Task description:
Locate the word "fours" in the entries below, then gather every line that holds it.

(Items from a dataset)
* * *
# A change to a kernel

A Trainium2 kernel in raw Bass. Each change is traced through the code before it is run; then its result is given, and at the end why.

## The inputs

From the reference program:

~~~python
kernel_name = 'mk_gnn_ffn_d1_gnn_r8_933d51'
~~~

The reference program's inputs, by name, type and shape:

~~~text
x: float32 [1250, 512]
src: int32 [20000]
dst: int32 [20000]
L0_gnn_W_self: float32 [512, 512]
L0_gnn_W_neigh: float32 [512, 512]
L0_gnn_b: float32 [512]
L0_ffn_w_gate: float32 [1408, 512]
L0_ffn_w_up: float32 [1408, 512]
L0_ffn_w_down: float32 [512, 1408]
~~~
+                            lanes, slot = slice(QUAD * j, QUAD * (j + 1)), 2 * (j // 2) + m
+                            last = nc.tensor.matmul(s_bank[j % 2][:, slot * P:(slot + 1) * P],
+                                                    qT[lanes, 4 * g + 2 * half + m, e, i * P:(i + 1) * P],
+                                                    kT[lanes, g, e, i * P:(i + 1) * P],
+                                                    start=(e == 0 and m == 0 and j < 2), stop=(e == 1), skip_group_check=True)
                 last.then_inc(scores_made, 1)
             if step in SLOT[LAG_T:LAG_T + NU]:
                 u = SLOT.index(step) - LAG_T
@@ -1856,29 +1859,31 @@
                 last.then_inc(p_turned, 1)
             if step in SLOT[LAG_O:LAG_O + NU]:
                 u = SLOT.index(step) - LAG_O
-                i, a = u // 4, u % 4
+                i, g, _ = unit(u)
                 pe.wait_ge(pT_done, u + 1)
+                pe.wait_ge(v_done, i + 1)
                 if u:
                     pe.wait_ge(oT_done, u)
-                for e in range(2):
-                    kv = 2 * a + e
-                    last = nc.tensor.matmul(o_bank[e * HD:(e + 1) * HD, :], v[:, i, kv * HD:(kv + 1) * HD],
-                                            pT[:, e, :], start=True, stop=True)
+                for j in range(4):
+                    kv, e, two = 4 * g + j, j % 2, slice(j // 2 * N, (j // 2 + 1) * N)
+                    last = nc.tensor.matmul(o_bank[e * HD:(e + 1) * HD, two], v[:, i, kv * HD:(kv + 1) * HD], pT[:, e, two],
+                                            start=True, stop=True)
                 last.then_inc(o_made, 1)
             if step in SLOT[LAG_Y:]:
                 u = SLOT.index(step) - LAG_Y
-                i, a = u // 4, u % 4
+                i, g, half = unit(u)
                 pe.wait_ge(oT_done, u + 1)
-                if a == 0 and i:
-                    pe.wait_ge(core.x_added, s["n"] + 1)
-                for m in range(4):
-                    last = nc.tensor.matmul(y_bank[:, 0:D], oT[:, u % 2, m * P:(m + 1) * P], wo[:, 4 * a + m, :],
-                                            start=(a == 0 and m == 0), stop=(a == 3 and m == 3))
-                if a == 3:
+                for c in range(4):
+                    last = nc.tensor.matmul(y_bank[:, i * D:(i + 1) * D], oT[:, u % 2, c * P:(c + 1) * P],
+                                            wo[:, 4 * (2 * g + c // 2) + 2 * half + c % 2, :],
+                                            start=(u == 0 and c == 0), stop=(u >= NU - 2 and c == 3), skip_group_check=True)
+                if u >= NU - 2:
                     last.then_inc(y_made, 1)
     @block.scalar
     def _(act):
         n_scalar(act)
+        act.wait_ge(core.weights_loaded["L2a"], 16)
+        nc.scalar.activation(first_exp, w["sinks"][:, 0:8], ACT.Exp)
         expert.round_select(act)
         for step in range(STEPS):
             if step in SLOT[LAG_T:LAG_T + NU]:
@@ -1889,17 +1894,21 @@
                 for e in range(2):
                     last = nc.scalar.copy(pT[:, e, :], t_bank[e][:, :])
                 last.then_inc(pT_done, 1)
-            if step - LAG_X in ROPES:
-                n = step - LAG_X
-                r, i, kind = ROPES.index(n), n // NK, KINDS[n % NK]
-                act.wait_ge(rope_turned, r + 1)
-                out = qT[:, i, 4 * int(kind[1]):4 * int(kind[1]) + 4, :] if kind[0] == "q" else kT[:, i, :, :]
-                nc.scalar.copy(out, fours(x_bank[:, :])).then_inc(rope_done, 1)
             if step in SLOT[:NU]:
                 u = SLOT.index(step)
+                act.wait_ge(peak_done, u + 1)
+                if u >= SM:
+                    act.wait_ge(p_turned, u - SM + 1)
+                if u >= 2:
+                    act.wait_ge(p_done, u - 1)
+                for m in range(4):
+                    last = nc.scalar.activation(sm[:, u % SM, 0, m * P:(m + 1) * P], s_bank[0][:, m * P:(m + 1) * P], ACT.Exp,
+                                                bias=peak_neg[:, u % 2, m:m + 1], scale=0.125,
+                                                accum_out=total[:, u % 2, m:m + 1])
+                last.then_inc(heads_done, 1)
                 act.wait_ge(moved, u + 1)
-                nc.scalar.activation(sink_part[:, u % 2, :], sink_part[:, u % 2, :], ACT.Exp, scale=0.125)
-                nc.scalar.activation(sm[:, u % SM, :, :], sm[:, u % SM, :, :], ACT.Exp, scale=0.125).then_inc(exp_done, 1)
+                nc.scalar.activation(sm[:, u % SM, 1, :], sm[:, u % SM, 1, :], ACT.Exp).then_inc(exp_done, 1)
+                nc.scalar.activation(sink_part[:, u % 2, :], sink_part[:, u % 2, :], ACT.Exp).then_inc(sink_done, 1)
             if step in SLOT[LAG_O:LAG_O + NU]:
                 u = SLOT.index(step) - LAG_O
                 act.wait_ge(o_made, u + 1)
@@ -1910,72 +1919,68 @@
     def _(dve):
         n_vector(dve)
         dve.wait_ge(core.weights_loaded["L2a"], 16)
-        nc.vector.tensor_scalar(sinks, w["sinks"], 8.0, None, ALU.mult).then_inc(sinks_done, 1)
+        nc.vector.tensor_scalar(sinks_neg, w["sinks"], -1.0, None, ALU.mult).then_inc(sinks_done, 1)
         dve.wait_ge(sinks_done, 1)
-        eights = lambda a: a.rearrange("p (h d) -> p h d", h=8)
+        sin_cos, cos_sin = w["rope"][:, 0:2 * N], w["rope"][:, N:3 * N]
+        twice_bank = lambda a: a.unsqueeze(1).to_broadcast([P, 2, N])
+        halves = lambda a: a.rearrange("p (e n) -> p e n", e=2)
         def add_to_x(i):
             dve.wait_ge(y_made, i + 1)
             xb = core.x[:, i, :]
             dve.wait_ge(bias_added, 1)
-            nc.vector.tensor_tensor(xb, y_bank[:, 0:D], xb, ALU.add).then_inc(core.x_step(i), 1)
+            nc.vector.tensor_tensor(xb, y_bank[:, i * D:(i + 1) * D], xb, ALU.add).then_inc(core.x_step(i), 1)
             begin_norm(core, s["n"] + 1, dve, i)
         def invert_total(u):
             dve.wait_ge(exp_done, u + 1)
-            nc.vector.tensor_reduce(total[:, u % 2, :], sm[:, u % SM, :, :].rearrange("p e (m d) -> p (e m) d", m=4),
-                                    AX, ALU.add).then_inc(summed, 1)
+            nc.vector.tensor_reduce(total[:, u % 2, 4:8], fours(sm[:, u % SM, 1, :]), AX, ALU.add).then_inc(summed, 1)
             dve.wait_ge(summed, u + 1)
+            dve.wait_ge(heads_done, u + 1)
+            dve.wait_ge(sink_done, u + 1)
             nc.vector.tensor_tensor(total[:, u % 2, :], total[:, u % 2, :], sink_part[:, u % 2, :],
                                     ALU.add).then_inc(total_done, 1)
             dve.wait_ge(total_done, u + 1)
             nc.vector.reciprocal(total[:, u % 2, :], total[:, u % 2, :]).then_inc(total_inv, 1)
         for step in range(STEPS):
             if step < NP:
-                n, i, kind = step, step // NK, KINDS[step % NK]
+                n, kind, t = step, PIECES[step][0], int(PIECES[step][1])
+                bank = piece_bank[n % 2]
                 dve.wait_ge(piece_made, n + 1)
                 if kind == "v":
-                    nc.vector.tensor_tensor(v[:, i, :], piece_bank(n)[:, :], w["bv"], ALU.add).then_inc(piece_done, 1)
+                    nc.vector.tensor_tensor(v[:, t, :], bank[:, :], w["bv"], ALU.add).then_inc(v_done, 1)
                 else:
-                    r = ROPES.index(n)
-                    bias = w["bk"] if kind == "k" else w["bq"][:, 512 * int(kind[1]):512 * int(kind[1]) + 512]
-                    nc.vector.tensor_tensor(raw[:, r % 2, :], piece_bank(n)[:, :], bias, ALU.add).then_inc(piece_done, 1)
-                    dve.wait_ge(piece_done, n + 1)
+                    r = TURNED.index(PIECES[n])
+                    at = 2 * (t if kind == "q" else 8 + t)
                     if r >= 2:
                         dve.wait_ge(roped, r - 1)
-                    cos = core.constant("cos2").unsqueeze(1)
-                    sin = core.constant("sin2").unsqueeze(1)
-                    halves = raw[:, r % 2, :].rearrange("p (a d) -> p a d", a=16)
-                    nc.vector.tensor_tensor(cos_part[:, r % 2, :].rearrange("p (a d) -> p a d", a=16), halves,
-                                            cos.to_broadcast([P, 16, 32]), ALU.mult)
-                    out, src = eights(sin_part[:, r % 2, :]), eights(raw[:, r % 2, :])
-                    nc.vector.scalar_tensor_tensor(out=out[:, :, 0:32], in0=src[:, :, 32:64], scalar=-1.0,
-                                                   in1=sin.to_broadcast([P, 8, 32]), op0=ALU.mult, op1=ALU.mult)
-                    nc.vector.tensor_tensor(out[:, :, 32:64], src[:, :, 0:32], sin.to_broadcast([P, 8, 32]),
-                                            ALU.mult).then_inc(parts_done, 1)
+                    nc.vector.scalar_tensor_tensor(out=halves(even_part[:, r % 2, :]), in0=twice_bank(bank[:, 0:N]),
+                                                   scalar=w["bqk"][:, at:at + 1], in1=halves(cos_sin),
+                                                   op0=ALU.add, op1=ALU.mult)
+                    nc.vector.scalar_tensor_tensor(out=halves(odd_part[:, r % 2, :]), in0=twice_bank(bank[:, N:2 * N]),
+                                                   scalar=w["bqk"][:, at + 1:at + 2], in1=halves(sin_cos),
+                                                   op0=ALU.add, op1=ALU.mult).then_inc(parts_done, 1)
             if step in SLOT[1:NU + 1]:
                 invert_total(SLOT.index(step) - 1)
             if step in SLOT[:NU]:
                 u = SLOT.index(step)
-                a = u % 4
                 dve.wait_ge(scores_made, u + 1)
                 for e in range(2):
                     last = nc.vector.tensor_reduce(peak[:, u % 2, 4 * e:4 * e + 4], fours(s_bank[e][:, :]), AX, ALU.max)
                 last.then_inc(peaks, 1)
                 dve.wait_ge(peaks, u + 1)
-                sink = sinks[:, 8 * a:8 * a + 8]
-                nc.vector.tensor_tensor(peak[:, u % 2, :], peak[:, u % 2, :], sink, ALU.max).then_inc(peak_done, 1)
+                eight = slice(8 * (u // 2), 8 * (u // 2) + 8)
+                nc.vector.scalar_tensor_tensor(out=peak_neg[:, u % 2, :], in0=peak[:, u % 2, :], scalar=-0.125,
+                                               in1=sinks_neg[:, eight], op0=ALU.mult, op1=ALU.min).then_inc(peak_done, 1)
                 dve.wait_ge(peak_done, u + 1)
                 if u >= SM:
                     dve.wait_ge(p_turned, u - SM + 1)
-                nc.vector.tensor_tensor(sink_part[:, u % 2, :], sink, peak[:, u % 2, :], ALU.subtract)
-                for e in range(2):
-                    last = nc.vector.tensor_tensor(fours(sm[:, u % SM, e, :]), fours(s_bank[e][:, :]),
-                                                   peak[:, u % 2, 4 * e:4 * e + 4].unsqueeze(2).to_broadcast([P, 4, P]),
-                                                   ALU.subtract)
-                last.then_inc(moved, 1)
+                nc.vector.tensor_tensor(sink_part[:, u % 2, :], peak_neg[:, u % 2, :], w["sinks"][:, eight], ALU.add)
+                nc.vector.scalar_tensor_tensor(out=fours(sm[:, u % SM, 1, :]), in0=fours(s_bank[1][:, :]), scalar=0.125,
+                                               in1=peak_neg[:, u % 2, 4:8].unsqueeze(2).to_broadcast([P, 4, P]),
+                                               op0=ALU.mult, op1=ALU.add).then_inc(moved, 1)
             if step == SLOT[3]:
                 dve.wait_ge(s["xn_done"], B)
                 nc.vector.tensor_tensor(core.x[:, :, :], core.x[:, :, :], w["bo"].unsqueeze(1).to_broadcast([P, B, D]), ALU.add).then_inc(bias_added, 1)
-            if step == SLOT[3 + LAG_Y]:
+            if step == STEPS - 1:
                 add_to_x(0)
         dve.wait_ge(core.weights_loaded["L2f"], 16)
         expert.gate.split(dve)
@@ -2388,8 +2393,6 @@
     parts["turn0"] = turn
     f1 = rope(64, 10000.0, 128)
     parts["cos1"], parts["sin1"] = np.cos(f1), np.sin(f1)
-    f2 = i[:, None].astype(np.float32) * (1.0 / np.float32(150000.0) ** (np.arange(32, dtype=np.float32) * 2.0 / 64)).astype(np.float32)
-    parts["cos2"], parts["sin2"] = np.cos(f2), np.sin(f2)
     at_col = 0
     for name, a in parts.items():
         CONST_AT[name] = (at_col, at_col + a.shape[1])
* * *
Written solution:
-                nc.scalar.copy(out, fours(x_bank[:, :])).then_inc(rope_done, 1)
+            nc.vector.tensor_reduce(total[:, u % 2, 4:8], fours(sm[:, u % SM, 1, :]), AX, ALU.add).then_inc(summed, 1)
                     last = nc.vector.tensor_reduce(peak[:, u % 2, 4 * e:4 * e + 4], fours(s_bank[e][:, :]), AX, ALU.max)
-                    last = nc.vector.tensor_tensor(fours(sm[:, u % SM, e, :]), fours(s_bank[e][:, :]),
+                nc.vector.scalar_tensor_tensor(out=fours(sm[:, u % SM, 1, :]), in0=fours(s_bank[1][:, :]), scalar=0.125,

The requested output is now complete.